Francesco Saverio fu recuperato a casa di Nello dai fedeli dell’onorevole. Di lì a poco avrebbe compiuto diciotto anni, ma ai venti non ci arrivò mai: male incurabile per i necrologi, quella nuova malattia dei froci nelle chiacchiere alla bouvette.
Uscito di galera, Nello si arrangiava con un furgone a potare giardini, traslocare mobili e ripulire scantinati da roba vecchia, che in parte buttava e in parte aggiustava e rivendeva. In un giro per discariche aveva incontrato una vecchia conoscenza, nome di battaglia Er Colla, per via della fissazione a non lasciare mai in piedi nessuno (devono fa’ un tutt’uno co’ l’asfarto), divenuto ispettore all’azienda comunale dei rifiuti in una colossale infornata di ex camerati da aiutare, in un momento di giunta favorevole.
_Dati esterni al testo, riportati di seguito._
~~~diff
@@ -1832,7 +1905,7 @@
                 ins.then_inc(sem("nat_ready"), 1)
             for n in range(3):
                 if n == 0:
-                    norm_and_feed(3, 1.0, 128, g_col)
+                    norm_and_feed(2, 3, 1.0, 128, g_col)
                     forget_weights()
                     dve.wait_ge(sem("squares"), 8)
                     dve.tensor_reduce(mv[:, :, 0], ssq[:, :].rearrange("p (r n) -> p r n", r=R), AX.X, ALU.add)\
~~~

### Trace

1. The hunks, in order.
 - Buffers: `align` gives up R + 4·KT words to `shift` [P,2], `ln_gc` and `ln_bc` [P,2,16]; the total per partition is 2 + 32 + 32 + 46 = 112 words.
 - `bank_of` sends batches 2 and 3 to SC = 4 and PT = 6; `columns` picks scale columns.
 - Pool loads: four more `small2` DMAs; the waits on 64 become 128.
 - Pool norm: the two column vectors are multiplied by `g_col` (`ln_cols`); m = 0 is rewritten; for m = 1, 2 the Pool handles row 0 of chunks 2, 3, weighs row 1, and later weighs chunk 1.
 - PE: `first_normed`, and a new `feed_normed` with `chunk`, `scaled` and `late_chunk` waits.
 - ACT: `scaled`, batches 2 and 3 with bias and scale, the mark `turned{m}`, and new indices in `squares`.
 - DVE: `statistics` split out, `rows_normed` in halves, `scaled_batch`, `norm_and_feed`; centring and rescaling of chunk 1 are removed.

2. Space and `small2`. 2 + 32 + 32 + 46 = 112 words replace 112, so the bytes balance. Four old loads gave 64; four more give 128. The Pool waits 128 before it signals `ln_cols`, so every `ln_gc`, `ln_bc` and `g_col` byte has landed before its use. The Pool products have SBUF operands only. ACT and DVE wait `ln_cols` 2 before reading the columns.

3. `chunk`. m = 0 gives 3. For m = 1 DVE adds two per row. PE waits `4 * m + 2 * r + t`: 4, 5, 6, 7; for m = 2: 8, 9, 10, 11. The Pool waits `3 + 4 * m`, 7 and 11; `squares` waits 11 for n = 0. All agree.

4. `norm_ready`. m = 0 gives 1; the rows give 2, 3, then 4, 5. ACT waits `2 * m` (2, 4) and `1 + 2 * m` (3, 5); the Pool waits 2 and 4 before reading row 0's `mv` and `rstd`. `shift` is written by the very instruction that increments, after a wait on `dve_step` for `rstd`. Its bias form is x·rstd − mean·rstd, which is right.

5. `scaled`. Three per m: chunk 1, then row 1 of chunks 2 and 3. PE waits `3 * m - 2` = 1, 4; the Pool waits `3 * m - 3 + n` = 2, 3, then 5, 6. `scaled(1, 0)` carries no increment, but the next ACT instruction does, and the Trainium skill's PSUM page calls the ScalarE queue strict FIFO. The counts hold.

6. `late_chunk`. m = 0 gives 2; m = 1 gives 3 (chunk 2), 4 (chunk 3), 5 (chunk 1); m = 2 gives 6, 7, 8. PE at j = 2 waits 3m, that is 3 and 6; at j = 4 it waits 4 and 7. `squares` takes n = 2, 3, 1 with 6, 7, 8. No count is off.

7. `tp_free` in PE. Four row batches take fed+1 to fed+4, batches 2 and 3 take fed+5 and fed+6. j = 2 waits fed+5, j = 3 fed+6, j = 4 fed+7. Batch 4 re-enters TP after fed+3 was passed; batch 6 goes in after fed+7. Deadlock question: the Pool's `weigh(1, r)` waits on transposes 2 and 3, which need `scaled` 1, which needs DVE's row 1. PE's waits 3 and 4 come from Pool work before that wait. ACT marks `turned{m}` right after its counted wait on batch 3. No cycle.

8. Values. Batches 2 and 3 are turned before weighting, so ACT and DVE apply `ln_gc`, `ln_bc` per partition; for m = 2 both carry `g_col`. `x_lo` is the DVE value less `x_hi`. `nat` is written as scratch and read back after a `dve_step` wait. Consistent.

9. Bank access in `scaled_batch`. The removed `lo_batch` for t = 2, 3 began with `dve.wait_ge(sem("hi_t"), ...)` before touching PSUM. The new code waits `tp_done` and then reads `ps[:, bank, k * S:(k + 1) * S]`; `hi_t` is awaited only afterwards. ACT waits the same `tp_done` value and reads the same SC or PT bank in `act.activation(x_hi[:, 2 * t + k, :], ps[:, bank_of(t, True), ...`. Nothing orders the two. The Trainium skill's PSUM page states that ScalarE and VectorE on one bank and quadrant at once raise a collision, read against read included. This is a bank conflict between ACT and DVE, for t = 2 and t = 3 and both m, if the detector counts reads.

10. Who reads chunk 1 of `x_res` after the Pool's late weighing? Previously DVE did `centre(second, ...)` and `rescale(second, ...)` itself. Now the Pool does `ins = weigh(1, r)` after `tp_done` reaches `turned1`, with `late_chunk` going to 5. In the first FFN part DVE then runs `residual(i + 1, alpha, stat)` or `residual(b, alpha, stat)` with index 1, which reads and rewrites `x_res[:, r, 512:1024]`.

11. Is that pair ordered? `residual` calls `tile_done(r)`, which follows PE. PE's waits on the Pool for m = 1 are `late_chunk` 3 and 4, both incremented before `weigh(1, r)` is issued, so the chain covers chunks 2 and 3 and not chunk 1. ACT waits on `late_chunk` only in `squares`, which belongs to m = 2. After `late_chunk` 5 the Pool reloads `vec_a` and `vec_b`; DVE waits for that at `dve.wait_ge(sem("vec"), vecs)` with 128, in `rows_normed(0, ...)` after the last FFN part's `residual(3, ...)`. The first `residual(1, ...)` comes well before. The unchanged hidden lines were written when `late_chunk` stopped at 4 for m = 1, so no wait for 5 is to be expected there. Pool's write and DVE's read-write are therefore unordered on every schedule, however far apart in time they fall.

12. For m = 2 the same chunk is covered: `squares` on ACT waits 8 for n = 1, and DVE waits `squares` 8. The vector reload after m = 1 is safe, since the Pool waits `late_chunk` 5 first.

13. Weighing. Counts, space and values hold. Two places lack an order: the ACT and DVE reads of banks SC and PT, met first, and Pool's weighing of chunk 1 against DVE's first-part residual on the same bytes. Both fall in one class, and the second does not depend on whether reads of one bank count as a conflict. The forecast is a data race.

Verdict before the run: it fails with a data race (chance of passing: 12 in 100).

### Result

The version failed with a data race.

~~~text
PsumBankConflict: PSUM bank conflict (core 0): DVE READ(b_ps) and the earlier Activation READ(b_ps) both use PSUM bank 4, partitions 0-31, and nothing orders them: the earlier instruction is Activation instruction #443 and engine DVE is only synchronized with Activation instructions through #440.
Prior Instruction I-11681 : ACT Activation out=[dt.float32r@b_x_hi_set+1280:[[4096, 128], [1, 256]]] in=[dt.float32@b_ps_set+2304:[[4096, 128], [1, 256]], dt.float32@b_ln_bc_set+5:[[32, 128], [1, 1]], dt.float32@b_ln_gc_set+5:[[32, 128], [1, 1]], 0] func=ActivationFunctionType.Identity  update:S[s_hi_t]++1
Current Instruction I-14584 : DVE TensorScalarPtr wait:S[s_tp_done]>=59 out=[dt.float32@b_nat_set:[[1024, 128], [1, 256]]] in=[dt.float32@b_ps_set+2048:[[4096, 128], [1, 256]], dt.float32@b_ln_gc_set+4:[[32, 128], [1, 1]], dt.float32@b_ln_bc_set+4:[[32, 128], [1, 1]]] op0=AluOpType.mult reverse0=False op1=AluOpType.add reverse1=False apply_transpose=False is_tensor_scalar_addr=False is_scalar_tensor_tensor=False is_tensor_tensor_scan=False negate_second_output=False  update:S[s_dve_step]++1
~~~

Nello, sotto il sole di agosto, con un frigorifero sulle spalle e la maglietta fradicia aveva evitato di salutarlo, per non metterlo in imbarazzo, ma quella frazione di secondo era stata sufficiente a ricordare al geometra dell’azienda comunale che Comandini, quando era entrato in galera, non aveva fatto un fiato e tantomeno aveva pronunciato il nome che mancava al magistrato per completare il commando che aveva rotto la schiena al ragazzo, il nome più pesante, quello dell’ultima bastonata alla vittima già a terra.
Nel giro di qualche giorno, Nello si era ritrovato in un ufficio a stampare moduli. Ogni tanto incontrava per i corridoi facce conosciute tanto tempo prima, che faceva di tutto per evitare, cercando come sempre di fare bene e in silenzio il suo lavoro, per quanto non ne capisse l’utilità. Un venerdì pomeriggio, mentre era curvo sulla stampante e si sforzava di capire come si cambia il toner, gli si era avvicinato da dietro un altro beneficiato della stessa cordata der Colla, che aveva sbattuto i tacchi e, col braccio teso nel saluto romano e un sorriso ebete sulla faccia, si era rivolto a Nello:
«Camerata Comandini…Presente!»
Siccome quella per il camerata Nello Comandini non era una buona giornata, il responsabile della compilazione del registro infortuni aveva dovuto faticare un po’ a descrivere il sinistro occorso allo spiritoso che, inavvertitamente, era caduto con la faccia sul toner rompendosi due denti e l’osso nasale.
Chiusa per sempre la stagione ufficio, Nello si è rimesso sul furgone e, insieme al suo ex compagno di cella dell’Autonomia si è creato un giro piuttosto stabile di attacchinaggio pubblicitario.
Dopo il lavoro vanno a bere birra nel dehors di un locale al Pigneto, anche d’inverno, se ne stanno in disparte fumando in silenzio. Più che altro guardano le ragazze, che con gli amici parlano di università, progetti editoriali, musica e vacanze. Possono ascoltare tutti i loro discorsi, tanto nessuno si accorge mai della loro presenza.